In this instructable I will show you how I made the bridge base for my carbon fiber acoustic guitar using the ShopBot CNC machine and software available at Techshop.
I designed the bridge based on the signature bridge of Bashkin Guitars, with some small modifications. I copied the bridge slot and pinhole layout from another student in my workshop. I've included the .STL 3D model of my bridge, as well as a 2D tracing of the shape in the photos.
You definitely don't need access to a CNC machine to make a nice bridge. I've found many discussions online about how to make bridges with hand tools and traditional routers. There are also many good books detailing the traditional process of building a guitar, including bridge construction. One book I found at my local library that helped me understand and install the bridge was Build Your Own Acoustic Guitar - by Jonathan Kinkead.

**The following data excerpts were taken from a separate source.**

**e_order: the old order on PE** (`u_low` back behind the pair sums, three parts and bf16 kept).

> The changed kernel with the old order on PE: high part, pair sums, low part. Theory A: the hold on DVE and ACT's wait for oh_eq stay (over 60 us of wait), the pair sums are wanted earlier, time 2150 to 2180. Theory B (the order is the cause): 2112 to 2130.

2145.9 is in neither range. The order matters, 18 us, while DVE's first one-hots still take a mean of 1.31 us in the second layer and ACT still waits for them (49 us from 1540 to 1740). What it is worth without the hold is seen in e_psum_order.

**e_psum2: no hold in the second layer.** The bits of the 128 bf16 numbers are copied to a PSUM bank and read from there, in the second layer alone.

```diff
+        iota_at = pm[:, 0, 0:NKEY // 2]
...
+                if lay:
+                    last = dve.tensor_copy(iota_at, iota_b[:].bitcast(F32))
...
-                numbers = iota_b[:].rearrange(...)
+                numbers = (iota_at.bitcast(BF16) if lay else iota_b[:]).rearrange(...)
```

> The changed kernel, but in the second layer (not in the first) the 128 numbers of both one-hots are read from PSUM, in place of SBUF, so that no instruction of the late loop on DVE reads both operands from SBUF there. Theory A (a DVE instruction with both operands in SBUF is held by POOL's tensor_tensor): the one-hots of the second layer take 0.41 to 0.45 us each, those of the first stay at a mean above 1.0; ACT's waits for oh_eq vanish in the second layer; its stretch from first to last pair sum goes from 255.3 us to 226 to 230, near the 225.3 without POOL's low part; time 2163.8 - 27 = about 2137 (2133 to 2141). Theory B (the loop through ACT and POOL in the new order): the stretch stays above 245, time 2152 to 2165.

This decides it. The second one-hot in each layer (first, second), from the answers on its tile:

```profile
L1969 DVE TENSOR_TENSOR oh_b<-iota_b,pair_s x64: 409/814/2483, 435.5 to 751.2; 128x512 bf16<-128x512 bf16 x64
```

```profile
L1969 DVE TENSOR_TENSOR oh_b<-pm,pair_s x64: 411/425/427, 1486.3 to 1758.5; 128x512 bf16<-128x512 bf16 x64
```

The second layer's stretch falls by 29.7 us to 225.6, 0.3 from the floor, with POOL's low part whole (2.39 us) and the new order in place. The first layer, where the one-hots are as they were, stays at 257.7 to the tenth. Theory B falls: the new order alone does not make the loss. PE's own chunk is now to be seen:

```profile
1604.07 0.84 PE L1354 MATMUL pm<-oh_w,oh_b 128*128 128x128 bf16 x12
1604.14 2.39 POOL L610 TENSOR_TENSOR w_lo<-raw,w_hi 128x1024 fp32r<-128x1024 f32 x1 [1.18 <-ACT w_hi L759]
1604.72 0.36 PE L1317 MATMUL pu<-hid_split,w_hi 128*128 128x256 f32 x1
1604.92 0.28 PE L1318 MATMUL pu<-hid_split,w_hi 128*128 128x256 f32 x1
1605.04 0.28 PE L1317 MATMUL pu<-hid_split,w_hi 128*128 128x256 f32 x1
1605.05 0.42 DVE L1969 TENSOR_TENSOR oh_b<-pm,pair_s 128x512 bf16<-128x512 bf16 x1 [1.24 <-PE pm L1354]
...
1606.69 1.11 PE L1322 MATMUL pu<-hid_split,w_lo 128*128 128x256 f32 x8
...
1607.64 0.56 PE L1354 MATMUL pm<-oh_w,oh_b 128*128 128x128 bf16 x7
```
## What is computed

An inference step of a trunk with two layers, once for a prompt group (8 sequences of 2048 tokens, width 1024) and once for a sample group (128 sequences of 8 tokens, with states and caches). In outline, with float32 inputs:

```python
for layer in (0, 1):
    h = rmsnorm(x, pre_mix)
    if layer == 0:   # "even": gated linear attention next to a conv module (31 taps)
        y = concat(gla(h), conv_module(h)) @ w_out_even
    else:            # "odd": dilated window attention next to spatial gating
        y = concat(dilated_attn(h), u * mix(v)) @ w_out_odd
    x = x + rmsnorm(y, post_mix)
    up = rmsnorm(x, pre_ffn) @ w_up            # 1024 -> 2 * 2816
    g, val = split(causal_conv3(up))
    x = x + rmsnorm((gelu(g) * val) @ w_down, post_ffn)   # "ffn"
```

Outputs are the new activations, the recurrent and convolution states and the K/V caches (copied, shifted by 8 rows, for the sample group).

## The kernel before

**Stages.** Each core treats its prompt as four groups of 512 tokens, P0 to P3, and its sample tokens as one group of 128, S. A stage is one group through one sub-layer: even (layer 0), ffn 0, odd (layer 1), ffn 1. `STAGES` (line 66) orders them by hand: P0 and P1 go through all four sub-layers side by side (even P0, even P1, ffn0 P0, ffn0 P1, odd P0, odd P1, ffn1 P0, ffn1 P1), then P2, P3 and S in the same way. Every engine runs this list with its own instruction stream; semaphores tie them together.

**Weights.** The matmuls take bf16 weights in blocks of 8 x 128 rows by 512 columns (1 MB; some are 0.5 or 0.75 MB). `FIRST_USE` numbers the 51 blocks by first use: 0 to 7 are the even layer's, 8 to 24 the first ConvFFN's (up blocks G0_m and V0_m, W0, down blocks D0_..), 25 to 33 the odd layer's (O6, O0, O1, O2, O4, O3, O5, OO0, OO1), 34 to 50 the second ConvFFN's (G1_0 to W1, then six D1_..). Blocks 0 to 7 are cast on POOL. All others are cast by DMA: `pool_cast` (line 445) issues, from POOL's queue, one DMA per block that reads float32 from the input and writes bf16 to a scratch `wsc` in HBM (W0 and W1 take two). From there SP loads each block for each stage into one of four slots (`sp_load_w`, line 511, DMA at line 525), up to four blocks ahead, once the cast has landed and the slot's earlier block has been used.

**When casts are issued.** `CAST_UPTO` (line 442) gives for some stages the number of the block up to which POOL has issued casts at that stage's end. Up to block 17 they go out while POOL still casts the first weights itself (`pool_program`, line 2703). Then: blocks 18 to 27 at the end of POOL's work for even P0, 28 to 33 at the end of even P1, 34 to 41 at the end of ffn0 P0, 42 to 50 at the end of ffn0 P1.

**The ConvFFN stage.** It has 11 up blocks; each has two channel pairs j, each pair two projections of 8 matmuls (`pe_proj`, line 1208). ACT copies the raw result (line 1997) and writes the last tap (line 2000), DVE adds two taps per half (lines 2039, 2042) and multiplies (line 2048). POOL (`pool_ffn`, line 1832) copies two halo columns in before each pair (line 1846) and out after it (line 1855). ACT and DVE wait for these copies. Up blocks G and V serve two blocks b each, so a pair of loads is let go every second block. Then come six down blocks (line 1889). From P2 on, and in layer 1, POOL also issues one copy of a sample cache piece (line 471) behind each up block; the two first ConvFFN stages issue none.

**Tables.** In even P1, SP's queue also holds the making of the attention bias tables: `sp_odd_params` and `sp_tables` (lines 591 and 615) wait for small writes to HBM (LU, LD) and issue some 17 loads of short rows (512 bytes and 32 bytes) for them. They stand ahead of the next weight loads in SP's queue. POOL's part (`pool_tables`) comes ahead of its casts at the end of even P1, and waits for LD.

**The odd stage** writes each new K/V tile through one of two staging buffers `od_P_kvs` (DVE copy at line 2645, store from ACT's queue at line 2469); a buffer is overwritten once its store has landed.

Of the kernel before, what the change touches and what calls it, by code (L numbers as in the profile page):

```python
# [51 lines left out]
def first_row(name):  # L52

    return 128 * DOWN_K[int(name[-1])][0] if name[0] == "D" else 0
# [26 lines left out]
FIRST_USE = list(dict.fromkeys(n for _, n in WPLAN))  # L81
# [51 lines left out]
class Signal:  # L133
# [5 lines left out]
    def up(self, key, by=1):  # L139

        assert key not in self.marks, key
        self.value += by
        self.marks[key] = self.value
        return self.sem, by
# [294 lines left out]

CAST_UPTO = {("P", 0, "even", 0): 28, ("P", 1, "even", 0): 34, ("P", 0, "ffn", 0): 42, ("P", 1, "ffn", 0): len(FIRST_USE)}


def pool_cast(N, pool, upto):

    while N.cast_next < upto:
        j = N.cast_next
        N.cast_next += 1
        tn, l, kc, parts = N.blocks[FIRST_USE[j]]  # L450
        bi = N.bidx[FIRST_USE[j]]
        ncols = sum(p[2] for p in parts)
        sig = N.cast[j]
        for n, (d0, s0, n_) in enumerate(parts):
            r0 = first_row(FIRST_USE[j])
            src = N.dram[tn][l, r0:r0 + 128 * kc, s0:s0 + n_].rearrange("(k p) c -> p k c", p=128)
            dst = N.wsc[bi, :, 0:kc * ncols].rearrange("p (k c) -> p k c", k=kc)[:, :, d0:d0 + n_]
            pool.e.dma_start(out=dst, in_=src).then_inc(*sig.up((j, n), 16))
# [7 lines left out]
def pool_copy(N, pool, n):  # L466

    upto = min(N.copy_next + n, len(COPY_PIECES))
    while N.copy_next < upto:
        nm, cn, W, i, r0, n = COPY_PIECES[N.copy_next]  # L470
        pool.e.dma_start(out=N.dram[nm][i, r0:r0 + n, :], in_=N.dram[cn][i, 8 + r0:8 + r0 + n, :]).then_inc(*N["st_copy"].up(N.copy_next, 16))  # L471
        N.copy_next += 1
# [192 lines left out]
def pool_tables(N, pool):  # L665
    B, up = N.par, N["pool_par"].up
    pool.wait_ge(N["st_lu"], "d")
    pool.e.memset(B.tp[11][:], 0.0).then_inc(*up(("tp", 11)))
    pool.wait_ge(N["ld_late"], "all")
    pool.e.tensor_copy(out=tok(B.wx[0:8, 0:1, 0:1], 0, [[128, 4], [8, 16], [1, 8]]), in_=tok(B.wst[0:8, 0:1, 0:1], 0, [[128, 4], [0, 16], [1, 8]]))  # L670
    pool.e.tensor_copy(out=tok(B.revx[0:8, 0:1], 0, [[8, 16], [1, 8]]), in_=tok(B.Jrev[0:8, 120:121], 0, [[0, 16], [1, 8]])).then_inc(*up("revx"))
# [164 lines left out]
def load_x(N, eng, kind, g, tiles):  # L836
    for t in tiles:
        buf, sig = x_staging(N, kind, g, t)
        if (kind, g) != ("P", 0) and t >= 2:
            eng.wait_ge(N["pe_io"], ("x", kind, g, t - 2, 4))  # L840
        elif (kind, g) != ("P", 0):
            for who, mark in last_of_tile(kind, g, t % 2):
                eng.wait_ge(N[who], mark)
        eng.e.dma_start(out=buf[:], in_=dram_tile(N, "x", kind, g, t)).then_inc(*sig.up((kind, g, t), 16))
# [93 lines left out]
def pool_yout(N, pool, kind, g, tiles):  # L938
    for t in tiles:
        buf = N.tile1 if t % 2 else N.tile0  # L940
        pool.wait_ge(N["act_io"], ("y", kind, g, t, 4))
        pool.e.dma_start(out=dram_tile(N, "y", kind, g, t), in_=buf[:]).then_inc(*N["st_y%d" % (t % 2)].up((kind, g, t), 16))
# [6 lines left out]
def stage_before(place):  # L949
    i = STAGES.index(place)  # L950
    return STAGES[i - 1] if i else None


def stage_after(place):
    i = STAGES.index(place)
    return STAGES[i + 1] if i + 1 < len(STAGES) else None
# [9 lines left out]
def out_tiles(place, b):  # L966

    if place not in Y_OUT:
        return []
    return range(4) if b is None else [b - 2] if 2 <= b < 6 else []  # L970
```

Disclaimer:Before I get started, I want to say that I am NOT an expert luthier (stringed instrument maker). I tried my best to do my own research, but only time will tell if I was successful. If you choose to make your own guitar, please do your own research using professional guides. There are amateur luthier communities online, as well as good books, such as the one I mentioned above.
Step 1: Tools and Materials
Tools & Software used
- Shopbot Buddy with 1/8" ball endmill
- Autodesk Inventor
- Vectric Cut 3D
- Cocobolo bridge blank. Can be any piece of hardwood, mine measures 16.5 cm X 3.8 cm X 11.1 cm.
- Bone saddle
- Blank, pin and saddle bought from Luthiers Mercantile International
- Double sided carpet tape
Step 2: Design the Bridge - Drawing / Tracing
I wanted something a bit different from the standard designs, and after looking around online I really liked the look of asymmetrical bridge bases. Also, given the free-flowing image on my soundboard, I wanted a design with complex organic curves instead of a flat base. I used google images to search for bridge designs, and the one that jumped out at me was that of Bashkin Guitars. I liked the flowing edges and asymmetrical design.
I couldn't find any existing 3D models of them, so I traced a photo and tried my best to form my own 3D version. I've included a .STL model of my bridge, as well as an outline of my bridge shape with slot and pin holes.
Tracing the shape
- First, I made a new file and created a block the size of my bridge blank.
- Next, I started a new sketch on the top face of the block I just made. I found a good top-down photo of the Bashkin bridge on this site and imported the photo into my sketch.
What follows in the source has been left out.